The Pedernales Field is located on the northern margin of the Orinoco Delta. The surrounding environment is a combination of tidal channels and mangrove, with water depth between 3m and 10m. The installation comprises floating and fixed platforms with 26 active wells. It produces 5000 oilbbl per day.
The Ambrosio Field in Lake Maracaibo produces 3000 oilbbl per day of oil equivalent.

In February 2014, Perenco and the Venezuelan state oil firm PDVSA entered into talks for a $600 million financing deal to boost production at their Petrowarao joint venture.

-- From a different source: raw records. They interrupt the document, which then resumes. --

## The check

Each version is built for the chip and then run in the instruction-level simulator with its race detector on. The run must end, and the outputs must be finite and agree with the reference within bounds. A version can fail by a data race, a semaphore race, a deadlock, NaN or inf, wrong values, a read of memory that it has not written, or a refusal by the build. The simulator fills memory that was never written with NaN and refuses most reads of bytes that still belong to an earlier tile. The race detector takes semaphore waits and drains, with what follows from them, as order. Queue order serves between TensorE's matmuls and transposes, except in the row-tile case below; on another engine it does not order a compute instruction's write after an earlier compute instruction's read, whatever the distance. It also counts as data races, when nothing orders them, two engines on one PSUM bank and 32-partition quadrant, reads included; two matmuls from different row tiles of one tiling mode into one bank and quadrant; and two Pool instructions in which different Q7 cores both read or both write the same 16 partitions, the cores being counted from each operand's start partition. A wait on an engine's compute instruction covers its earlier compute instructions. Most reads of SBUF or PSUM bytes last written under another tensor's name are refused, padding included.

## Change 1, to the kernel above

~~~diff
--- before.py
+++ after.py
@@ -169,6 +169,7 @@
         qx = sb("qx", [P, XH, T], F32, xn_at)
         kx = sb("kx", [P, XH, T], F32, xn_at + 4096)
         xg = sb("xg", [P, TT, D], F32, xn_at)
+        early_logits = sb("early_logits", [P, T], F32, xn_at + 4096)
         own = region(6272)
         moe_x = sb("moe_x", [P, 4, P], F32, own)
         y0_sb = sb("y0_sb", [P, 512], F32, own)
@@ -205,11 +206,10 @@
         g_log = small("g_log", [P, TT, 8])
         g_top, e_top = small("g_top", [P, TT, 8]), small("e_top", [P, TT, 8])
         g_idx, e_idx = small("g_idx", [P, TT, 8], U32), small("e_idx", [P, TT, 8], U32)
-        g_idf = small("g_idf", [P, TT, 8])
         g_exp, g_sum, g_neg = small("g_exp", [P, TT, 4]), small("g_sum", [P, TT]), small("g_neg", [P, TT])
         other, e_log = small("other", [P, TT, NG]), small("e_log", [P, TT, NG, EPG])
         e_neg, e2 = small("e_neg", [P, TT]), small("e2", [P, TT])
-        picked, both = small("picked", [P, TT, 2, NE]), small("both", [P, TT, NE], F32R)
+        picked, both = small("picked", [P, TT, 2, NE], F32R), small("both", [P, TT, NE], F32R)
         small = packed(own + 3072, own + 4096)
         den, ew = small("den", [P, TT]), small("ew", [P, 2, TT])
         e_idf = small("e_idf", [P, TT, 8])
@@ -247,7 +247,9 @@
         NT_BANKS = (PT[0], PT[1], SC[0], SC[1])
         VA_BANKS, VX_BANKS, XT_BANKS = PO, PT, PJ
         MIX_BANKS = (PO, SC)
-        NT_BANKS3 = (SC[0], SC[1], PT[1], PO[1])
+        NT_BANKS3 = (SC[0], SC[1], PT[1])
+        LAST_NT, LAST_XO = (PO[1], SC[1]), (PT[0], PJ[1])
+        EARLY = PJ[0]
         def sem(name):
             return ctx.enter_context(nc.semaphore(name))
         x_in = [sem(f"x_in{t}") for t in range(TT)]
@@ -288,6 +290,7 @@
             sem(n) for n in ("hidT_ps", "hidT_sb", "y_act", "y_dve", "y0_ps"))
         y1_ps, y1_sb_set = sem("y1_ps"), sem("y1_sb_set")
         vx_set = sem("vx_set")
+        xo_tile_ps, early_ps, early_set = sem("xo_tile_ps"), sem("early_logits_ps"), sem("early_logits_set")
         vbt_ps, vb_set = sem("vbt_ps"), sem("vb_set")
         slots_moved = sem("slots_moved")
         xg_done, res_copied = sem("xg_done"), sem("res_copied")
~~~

===Environmental impact===
In 2022, the company was awarded a licence to conduct an offshore carbon capture and storage (CCS) project as part of a joint venture with CCS company Carbon Catalyst at Perenco's Leman gas field. It will function by injecting carbon dioxide into depleted undersea gas reservoirs and saline aquifers. Further licenses were awarded for projects relating to the decommissioned Amethyst gas field and the currently producing West Sole field operated by Perenco, both east of the Yorkshire Coast.

In April 2023 an oil spill occurred in Poole Harbour, a Site of Special Scientific Interest, at Perenco's Wytch Farm facility. Perenco stated that 200 barrels of "reservoir fluid" had been discharged into Poole Harbour, affecting wildlife in the area. Water users and seafarers (such as fishermen) were told not to use the harbour, whilst swimmers and beach-goers were warned against entering the water. The Environment Agency (EA) declared a major incident had occurred while Perenco faced criticism from climate activists, local politicians and the interim leader of the BCP Council. Through water samples, the EA determined that the spill was contained to the area closest to Shotover Moor and did not significantly impact the rest of the harbour.

In 2023, a global investigative series led by the Environmental Investigative Forum (EIF) in partnership with Mediapart, InfoAmazonia, InfoCongo, Convoca, Republica, Inkyfada and Cameroon Times was published, alleging established systemic environmental abuses by Perenco. According to the journalism consortium, the group operates in 74 protected areas across the globe and is responsible for over 400 cases of air and water pollution as of December 2023.

==Former operations==
===Iraq===
Perenco's subsidiary office in Erbil was closed in mid-2013 and there is no longer exploration and/or activities ongoing in Northern Iraq Kurdistan. Perenco owned Sindi-Amedi Exploration License from 2007 to 2013 which is located in the Kurdistan Autonomous Region of Northern Iraq. The license area was 2,358 km^{2} and was located adjacent to the Silopi licenses in Turkey, in which Perenco is a partner. The license is also adjacent to the Tawke field.